Regarding limitations, our ecological study uses aggregate data to model cross-sectional associations between women in government, government spending, and population health. Given the exploratory nature of our findings, more work using different designs and methods, such as natural experiments, instrumental variables, and propensity score matching, are needed to increase the generalizability of our results (Sedgwick, 2014). Moreover, to bolster the search for causal explanations, we strongly encourage the use of qualitative methods to examine underlying mechanisms that might explain how, why, and under what circumstances women in government make substantive contributions to government spending and population health (Pawson, Greenhalgh, Harvey, & Walshe, 2005). Another drawback involves the implicit assumption of uniform lags concerning time-invariant variables. When estimating the effect of women in government on mortality rates, lags may seriously differ from unit (province) to unit (province) (Plümper et al., 2005). In our study, we opted not to lag our independent variables because the institutional settings and environments between provinces are more alike than different (Tsebelis, 2002). Lastly, the available time frame to test government spending as a mediator is shorter than desired. However, 1989 is the earliest year for which reliable data on provincial expenditures are available from Statistics Canada (2009). Despite the shorter than preferred time frame, the analyses still found significant government spending effects on mortality rates. Several study strengths are worth noting. First, our study overcomes the small “N-problem” by constructing a time-series cross-sectional dataset that pools cross-sectional units (ten Canadian provinces) with time series data (thirty-four years). Second, our estimation techniques control for and reduce unobserved heterogeneity and omitted variable bias through the use of fixed effects models (i.e., including dummies for N - 1 units). Third, as revealed through our mediation analyses, we find new evidence to support the idea that women in government combines with government spending to reduce mortality rates. Lastly, our study is the first to evaluate the links between political partisanship, women in government, government spending, and mortality rates within a Canadian context.

Conclusions

More women are becoming elected officials in political office; however, they remain underrepresented at all levels of government.
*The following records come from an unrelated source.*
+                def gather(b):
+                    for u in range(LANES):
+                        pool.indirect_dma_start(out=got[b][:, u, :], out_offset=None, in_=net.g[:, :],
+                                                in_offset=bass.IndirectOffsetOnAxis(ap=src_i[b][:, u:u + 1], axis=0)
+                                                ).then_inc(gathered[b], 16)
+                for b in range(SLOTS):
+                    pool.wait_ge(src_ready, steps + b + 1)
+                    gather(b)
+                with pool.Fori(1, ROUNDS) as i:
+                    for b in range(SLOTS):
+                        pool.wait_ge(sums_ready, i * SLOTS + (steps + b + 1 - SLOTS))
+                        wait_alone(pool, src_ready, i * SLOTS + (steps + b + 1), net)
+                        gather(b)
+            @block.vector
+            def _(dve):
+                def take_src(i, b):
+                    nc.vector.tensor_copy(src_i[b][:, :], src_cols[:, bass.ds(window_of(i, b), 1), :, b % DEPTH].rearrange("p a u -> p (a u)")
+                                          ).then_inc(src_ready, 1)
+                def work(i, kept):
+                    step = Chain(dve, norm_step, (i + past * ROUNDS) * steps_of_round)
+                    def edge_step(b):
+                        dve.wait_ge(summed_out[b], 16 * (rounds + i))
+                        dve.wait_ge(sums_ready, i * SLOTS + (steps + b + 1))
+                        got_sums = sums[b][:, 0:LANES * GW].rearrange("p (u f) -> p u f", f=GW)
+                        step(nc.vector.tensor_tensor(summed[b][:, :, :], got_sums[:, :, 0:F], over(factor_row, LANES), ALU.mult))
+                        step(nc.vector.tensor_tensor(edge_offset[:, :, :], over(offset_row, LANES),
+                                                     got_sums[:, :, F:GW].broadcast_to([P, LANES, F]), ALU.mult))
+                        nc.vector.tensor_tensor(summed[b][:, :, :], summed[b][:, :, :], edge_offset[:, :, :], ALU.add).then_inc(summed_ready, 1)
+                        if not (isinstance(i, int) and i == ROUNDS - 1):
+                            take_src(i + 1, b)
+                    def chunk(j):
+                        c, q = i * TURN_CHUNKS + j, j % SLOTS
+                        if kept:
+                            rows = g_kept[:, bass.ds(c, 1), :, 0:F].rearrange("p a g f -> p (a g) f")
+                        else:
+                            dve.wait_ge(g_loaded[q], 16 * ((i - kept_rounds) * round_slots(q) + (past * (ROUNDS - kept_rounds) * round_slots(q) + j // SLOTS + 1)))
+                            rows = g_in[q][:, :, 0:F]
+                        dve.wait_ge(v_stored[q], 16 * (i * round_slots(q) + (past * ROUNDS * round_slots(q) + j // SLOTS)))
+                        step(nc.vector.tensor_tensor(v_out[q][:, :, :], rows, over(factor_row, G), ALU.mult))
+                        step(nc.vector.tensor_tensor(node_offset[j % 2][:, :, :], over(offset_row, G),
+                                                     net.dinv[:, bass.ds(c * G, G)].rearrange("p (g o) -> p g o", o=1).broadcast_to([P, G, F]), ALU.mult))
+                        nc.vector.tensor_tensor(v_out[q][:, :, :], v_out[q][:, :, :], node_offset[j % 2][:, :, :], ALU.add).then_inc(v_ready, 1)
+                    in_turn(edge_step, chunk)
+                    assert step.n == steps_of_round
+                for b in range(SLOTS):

The average number of seats held by women remains below 30% in national parliaments among OECD countries (Inter-Parliamentary Union, 2016). Healthy democracies are dependent on the active and equitable representation of women in government. Democracies fail to thrive and flourish if half of its population remains politically unheard, overlooked, and disempowered. We contend that electing more women in government not only promotes gender equality and strengthens democratic institutions but also makes real and substantive contributions to government spending and population health. A wide range of strategies have been proposed and implemented to help increase the number of women in government, including for example, funding public awareness campaigns that highlight the benefits of electing more females; developing mentoring programs that match established female politicians with aspiring female candidates; and supporting non-partisan women’s organizations and legislative caucuses that aim to help elect female candidates into office. Another strategy is the use of electoral gender quotas, which set numerical targets or specify the number or percentage of women to be included on candidate lists or allocated to seats in a legislature. To date, gender quotas have shown to be one of the most useful tools for ‘fast-tracking’ women into multiple levels of government (Dahlerup, Hilal, Kalandadze, & Kandawasvika-Nhundu, 2013). Given that women in government can bring about desirable changes in population health, we encourage more debate and research about quotas and other measures designed to level the political playing field for women.